Friday, February 1, 2013

I bring the party, if by party you mean DJ Paris in a tub...

Earlier tonight I posted this prediction of how my evening would go in response to a friend's declaration that I should be jealous of her as she was on a sister-date with my sister:
"Yeah, well, while you are on a not-my-actual-sister sister-date with my actual sister, I'm reading comic books at home alone and later I might talk to my ex about diets for an hour like I did last night and then I might look at all my other ex's new babies on Facebook and then maybe have a solo dance party because that's the closest I can get to exercise without having a Paul Rudd circa 'Wet Hot American Summer' fit. If anyone is gonna be jelly tonight, it ain't gonna be me. Unless of course you start talking about literal jelly cause that's probably what I'm going to eat for supper.* So there."
Boy was I wrong. My evening took a turn for the weirder when I made this:
Click it. Click it good. (It gets bigger! That's what he said.)

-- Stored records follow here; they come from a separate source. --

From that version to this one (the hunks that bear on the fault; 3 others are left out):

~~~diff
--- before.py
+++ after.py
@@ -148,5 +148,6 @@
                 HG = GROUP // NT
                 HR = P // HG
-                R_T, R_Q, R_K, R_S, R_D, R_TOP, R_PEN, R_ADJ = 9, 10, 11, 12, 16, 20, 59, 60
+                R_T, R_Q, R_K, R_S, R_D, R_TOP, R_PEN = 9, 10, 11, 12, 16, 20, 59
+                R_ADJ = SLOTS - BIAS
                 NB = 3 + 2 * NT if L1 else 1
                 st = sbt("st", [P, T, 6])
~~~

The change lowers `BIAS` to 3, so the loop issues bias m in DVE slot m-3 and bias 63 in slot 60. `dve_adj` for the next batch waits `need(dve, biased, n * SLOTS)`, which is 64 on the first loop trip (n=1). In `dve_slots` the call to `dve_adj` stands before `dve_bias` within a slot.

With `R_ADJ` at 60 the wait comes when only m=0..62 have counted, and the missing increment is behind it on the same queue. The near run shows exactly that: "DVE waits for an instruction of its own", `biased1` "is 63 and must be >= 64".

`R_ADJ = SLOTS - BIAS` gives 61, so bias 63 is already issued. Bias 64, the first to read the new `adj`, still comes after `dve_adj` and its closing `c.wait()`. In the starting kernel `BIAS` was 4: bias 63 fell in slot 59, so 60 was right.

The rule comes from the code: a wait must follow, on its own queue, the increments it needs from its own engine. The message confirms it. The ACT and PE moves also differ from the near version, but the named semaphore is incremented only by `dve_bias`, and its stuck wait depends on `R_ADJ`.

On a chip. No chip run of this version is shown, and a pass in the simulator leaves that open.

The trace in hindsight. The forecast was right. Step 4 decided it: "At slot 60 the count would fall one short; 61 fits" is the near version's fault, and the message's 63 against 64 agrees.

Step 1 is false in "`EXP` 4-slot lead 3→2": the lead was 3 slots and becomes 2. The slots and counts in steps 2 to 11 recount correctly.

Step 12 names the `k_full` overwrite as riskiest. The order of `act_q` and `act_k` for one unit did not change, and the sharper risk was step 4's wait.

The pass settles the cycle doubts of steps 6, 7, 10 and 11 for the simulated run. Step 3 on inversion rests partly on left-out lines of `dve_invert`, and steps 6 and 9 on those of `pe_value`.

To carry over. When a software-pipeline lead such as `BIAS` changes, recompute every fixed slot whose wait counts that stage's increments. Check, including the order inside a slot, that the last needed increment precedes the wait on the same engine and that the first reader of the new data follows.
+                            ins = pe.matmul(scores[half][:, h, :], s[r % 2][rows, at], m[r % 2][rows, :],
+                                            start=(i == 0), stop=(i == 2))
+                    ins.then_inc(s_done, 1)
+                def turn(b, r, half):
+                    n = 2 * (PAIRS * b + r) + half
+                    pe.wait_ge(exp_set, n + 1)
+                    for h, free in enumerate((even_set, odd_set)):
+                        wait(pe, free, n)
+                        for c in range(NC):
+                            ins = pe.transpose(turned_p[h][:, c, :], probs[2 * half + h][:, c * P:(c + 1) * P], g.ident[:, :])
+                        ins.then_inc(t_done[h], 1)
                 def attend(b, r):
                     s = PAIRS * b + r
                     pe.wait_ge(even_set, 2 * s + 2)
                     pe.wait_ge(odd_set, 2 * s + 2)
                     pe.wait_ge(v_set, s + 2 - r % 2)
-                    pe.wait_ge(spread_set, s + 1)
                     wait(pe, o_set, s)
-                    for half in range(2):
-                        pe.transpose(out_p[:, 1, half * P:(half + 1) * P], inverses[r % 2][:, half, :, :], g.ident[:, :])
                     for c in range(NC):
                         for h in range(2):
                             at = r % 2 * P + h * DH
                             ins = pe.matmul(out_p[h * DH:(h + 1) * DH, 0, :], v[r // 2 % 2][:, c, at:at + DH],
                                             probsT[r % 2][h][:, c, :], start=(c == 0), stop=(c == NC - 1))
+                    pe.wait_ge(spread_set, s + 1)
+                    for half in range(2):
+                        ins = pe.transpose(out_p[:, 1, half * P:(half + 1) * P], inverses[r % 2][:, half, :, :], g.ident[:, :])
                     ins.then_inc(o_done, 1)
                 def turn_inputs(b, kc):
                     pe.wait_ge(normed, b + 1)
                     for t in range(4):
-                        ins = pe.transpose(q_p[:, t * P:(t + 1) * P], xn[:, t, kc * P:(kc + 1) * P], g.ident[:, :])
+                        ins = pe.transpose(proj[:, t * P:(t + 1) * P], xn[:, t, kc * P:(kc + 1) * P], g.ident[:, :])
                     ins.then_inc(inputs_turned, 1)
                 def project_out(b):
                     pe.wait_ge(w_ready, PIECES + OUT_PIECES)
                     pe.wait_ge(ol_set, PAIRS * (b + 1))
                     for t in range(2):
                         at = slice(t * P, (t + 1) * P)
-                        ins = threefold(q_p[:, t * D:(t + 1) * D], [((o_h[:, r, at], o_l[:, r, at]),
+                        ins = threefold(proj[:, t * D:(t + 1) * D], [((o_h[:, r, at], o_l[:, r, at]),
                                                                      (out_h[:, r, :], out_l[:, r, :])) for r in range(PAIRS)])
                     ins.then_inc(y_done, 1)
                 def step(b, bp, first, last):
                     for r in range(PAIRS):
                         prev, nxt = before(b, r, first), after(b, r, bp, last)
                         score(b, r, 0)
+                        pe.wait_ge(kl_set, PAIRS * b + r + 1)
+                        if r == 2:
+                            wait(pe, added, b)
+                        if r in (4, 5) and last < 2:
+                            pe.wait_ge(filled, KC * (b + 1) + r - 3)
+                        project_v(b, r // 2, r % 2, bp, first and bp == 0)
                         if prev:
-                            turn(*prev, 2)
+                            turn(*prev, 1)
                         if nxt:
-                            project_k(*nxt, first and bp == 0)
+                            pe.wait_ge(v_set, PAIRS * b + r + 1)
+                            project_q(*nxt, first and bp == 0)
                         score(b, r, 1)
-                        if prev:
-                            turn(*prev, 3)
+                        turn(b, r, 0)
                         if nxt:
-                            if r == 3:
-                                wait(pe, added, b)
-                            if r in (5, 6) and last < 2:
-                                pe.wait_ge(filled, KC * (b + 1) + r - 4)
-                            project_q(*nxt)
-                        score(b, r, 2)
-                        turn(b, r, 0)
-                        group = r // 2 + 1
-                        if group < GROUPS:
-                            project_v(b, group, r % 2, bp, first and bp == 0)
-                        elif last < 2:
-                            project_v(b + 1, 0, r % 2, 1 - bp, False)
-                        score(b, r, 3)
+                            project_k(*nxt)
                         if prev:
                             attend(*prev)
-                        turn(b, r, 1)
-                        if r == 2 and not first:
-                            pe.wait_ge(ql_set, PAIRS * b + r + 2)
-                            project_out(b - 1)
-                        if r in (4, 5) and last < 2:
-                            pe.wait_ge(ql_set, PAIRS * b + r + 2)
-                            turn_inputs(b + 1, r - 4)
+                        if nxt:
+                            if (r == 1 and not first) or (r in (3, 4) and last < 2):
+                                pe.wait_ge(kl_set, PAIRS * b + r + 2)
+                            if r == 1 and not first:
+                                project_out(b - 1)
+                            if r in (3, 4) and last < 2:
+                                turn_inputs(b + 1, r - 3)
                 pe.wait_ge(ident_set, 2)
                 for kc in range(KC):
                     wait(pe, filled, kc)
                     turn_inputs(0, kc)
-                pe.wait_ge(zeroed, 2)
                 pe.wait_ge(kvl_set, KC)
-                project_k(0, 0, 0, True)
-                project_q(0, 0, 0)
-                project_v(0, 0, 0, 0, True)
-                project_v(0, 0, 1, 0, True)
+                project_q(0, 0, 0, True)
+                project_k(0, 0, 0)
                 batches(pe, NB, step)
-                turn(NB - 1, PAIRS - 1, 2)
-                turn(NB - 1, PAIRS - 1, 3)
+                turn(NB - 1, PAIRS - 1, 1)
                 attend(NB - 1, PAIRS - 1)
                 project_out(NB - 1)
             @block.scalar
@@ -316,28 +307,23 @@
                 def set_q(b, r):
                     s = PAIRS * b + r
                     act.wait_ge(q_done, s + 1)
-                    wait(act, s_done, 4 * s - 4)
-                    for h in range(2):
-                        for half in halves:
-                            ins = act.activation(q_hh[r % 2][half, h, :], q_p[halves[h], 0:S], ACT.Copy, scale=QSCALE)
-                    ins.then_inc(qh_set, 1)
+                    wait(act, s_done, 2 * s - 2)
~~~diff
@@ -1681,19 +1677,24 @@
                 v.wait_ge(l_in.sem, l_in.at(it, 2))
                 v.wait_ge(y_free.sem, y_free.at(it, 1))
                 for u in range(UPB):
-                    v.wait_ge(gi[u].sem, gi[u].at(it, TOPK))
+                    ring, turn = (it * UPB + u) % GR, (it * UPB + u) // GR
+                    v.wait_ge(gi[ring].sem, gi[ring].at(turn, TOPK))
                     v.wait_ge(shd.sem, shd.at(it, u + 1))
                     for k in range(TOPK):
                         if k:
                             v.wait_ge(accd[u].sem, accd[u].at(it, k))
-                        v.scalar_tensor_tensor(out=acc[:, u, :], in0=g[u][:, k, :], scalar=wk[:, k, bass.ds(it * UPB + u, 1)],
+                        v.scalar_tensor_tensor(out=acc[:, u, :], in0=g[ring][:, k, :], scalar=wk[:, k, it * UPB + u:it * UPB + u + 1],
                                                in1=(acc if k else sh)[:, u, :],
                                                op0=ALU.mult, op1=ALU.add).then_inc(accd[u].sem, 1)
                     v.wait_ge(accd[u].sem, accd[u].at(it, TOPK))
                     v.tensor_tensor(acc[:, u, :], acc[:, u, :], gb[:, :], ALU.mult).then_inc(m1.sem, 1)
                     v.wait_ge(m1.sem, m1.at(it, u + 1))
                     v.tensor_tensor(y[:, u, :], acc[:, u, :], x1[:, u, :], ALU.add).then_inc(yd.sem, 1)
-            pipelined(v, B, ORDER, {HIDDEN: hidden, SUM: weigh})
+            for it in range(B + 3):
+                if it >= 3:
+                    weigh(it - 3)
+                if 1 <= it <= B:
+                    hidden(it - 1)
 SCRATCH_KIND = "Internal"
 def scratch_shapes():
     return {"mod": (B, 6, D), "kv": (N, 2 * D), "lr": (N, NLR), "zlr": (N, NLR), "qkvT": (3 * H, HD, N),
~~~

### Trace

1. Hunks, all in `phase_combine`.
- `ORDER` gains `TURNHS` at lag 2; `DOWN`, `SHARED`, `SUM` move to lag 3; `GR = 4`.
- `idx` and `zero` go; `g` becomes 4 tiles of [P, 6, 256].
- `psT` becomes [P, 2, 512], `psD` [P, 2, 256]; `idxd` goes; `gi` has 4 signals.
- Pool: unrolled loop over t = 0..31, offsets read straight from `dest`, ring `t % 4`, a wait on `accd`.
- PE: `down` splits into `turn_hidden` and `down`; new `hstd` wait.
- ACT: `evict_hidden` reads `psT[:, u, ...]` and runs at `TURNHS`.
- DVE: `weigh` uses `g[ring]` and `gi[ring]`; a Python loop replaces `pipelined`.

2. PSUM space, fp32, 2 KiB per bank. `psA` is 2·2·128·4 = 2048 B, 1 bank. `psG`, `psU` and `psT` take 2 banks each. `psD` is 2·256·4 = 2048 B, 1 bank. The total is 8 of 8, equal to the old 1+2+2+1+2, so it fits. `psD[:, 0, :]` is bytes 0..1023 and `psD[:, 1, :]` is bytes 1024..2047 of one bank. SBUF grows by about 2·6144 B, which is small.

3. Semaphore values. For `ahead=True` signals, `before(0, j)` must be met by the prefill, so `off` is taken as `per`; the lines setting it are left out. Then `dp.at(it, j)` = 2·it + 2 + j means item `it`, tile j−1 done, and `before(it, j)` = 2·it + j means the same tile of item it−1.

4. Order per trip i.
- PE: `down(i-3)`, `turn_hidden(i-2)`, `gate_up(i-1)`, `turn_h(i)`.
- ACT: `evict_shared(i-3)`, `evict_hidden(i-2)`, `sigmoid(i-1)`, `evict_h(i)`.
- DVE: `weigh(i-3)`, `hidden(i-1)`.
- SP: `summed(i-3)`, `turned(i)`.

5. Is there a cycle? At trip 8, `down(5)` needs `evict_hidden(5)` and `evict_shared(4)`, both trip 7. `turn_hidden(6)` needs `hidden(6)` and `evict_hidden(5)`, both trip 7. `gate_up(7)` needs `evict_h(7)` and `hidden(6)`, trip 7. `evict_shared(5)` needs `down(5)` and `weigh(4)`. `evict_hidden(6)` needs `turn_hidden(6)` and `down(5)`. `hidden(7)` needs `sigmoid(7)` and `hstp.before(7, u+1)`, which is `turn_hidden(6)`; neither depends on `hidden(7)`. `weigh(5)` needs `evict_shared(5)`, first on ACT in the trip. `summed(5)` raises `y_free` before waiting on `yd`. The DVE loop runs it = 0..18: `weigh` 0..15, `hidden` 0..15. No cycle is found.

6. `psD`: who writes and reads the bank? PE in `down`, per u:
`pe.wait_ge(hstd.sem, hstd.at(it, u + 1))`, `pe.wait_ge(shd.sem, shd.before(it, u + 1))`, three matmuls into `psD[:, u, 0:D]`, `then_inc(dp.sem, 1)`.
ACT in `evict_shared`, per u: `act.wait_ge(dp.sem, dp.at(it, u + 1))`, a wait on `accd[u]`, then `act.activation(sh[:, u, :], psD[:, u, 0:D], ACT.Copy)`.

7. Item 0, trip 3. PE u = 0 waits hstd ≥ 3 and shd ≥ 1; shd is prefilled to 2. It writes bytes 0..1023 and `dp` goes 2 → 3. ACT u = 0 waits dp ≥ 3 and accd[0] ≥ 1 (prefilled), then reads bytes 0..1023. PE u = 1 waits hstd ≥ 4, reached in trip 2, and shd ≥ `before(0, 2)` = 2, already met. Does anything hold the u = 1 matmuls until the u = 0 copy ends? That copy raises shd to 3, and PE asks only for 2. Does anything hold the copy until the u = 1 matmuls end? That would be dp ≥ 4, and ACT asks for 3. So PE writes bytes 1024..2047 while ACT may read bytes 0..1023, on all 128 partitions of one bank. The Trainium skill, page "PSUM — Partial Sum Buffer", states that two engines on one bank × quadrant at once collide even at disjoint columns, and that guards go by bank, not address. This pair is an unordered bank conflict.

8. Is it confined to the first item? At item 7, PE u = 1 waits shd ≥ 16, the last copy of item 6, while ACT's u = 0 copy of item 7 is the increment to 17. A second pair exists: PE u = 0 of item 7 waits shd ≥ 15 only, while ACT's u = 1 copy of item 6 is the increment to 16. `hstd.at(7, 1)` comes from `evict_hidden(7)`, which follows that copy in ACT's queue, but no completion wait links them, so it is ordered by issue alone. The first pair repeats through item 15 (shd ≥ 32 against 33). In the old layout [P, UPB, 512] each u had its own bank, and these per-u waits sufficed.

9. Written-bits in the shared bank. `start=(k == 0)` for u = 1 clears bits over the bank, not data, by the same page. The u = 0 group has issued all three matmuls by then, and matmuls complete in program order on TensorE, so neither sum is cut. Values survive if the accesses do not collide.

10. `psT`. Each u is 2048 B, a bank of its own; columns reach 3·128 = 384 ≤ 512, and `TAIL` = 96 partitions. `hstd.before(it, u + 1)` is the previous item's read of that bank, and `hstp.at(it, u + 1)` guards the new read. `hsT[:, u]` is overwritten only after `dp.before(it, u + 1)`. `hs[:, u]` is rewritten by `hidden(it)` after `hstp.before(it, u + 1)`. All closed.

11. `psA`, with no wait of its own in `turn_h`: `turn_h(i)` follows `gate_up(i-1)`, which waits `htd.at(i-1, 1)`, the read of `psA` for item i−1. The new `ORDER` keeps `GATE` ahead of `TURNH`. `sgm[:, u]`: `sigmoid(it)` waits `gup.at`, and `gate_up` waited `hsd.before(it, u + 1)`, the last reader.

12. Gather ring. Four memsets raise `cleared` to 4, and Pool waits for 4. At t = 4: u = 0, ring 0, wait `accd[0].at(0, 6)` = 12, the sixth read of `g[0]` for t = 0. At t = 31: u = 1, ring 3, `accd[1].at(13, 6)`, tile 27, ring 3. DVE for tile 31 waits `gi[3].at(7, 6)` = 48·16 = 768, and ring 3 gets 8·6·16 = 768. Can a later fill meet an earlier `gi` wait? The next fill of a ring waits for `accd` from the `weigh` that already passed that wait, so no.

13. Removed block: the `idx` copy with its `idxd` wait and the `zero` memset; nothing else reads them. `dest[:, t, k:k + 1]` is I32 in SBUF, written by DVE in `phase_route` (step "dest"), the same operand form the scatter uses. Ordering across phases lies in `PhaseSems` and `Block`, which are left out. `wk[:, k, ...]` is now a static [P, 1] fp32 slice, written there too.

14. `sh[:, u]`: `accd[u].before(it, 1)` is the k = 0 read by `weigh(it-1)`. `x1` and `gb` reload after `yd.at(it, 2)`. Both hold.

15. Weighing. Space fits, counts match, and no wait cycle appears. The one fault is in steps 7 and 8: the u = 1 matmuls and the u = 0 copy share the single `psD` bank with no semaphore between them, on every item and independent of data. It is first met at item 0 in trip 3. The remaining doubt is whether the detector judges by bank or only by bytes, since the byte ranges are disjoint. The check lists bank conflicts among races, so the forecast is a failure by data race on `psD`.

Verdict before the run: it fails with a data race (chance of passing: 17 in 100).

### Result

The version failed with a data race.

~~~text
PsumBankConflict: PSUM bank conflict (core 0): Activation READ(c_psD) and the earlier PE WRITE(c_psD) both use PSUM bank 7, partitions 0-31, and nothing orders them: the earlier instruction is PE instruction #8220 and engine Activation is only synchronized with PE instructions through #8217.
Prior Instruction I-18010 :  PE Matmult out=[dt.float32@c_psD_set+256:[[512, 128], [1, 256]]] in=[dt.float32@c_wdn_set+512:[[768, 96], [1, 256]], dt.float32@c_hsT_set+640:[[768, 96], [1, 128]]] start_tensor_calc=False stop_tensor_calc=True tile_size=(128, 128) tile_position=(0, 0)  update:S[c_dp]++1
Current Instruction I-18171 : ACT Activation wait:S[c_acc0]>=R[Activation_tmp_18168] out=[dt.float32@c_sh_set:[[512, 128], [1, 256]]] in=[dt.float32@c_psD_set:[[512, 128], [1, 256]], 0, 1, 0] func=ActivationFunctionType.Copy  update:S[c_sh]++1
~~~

Why? Because Deej vlogged the cover art and title for his upcoming book. Originally, he planned for an illustration of himself blogging from a tub and the title "From the Tub". The artist he coordinated with ended up doing an illustration of Deej in a rose instead, with the title "Look it's D.J. Bathing in a Rose". Because...um...I don't know why. I don't get it at all. Watch it. If you get it, splain it to me.

We all know I'm kind of a douche so I set out to make my own version. (Please don't hate me rose lady - you're artwork is nice. It should be a poster. I live in Oregon and drive a Hummerzine if you want to slash my tires.) Anyway. Read his blog. Buy his book when it comes out. For now, validate my artwork. 

*Don't be sad for me. I didn't eat jelly for supper. I shotgunned dark chocolate chips straight from the bag. Apparently I dropped a couple as my leg looked like it had been smeared in poo when I stood. Yeah I was pants-less. So what?

Seacrest out. Actually Seacrest in. Sounds like he's gonna marry that hot chick from DWTS. Who knew?